A few innovative life insurance companies have created policies to help the homeowner protect their greatest asset, their home. This type of policy not only provides protection for the family in case of death, but also in the event of a disability or unemployment.

Since our homes are our primary source of savings, it would be a shame to lose it in the event of death, disability or unemployment. No one wants to lose such a valuable asset not to mention the enormous emotional strain it would cause for everyone. As the old saying goes, “our home is our castle” is truer today than ever. The equity increases account for most Americans’ savings. The personal savings rate has declined while our debt continues to grow.

A simple solution to this dilemma is a simple policy to safeguard your family’s’ home. For example, a male age 35 who is a non tobacco user can get $250,000 of level term insurance for twenty years with an additional $125,000 of accidental death plus $1,500 of monthly income for 24 months in the event of disability and after twenty years, receive 100% of all his money back! Sounds too good to be true? It isn’t! The total monthly premium on a package like this is only $110.42 for a male age 45.

Because there are so many variables to this policy, it is necessary for you to either speak with one of our specialists or email us with your request.

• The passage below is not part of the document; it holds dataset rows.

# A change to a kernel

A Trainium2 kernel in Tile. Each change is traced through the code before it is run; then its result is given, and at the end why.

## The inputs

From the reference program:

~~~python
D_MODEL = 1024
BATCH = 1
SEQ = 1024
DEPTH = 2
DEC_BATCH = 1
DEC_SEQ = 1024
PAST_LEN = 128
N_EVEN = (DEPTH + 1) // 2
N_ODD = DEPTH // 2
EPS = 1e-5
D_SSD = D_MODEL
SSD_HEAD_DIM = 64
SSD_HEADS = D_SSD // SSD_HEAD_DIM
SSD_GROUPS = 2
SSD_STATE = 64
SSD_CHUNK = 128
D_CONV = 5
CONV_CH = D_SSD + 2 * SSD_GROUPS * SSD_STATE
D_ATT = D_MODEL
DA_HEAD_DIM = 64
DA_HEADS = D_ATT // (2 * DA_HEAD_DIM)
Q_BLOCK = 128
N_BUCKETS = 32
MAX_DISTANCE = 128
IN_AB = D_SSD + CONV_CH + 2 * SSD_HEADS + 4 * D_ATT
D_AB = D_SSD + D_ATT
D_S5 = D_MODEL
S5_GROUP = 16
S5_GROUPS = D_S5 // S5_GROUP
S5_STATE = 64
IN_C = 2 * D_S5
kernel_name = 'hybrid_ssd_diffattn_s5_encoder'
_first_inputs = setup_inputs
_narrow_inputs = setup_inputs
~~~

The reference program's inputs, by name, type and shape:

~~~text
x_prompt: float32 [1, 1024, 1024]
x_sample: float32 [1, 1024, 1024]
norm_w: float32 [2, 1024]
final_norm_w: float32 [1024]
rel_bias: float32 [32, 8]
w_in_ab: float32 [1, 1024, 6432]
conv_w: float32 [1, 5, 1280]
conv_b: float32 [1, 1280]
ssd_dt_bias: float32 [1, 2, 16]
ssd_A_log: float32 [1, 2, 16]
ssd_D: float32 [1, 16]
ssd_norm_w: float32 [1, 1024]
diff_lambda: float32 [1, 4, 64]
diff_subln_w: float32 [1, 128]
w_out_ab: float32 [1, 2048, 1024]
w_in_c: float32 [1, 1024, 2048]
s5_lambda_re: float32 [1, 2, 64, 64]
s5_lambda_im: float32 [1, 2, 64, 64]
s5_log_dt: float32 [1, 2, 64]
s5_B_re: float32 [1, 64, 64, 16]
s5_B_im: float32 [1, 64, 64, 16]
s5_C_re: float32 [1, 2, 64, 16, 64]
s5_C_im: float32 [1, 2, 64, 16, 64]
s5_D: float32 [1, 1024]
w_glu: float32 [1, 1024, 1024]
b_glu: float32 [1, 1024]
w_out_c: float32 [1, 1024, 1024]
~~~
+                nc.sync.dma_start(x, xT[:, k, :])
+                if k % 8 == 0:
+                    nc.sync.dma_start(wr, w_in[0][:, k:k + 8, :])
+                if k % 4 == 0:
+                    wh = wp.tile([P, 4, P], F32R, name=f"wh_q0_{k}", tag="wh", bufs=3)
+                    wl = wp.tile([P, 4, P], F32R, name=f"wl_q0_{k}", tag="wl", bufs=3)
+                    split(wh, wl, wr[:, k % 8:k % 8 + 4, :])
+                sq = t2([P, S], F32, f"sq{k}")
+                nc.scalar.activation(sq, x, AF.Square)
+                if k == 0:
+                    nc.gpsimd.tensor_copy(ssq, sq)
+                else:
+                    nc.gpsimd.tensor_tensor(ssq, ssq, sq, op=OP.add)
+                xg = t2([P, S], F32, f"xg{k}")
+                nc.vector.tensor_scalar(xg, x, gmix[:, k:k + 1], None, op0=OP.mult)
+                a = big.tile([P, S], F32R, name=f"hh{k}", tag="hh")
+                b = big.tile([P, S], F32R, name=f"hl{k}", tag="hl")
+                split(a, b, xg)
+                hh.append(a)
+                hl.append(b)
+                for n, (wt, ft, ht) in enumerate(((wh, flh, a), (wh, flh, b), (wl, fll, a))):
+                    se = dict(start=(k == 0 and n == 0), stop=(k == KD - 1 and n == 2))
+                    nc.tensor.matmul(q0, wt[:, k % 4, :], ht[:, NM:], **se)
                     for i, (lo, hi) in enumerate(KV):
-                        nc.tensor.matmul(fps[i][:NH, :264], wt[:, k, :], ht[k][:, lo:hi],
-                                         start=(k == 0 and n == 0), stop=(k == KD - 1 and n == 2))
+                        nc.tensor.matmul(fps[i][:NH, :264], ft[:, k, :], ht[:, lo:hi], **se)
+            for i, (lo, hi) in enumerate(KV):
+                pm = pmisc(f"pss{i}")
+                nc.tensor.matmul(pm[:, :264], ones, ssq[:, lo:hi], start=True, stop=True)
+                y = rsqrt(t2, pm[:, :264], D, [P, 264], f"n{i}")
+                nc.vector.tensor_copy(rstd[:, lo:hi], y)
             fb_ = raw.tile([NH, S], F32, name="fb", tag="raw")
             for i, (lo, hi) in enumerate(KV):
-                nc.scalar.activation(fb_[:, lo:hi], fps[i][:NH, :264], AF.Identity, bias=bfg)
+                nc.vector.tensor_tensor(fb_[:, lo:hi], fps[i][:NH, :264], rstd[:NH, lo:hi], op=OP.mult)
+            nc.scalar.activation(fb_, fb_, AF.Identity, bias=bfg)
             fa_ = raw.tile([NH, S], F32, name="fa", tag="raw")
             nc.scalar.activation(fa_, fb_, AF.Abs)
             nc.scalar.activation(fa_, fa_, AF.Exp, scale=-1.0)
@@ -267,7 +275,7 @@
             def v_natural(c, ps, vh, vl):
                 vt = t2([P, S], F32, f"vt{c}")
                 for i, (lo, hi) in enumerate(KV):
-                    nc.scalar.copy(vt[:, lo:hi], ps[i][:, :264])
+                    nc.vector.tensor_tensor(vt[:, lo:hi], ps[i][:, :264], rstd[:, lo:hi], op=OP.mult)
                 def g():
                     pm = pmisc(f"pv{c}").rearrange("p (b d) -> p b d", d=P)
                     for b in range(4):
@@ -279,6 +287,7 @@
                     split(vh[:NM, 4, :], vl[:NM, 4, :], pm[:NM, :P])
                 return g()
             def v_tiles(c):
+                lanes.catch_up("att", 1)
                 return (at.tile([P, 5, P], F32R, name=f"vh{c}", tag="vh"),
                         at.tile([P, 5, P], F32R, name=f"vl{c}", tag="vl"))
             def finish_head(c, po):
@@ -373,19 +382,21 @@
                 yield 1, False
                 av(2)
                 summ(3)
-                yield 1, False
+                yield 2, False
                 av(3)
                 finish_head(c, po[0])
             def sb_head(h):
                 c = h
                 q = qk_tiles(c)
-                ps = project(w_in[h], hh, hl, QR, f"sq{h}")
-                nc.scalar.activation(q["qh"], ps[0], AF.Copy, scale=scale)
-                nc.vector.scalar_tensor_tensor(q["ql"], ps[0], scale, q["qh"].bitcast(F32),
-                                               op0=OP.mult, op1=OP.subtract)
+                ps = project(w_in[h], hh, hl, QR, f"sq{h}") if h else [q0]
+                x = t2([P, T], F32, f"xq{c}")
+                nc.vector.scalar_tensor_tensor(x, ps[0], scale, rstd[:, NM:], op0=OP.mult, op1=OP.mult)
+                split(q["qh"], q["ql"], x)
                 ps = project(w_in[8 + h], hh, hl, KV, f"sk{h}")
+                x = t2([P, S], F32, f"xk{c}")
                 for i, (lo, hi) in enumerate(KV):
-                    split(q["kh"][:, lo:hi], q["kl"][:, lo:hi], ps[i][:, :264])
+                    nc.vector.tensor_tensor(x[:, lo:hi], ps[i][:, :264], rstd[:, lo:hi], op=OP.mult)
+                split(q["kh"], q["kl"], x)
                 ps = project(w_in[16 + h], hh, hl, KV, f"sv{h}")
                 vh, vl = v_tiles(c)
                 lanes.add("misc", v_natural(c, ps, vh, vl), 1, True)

This policy is a twenty year level term insurance plan, with a no cost accidental death benefit of 50% of the face amount. The disability benefit and the return of premium guarantee are riders that can be added to the base policy. If you don’t want them your premium is significantly less.

The disability income rider provides that if the insured becomes unable to substantially perform the essential duties of any occupation for which he is qualified due to bodily injury or disease then the company pays the benefit to the insured. Benefit payments do not start until disability has been continuous for a three month period. Payments stop after two years. When the insured turns age 60, this rider expires and the premium for this benefit is no longer payable.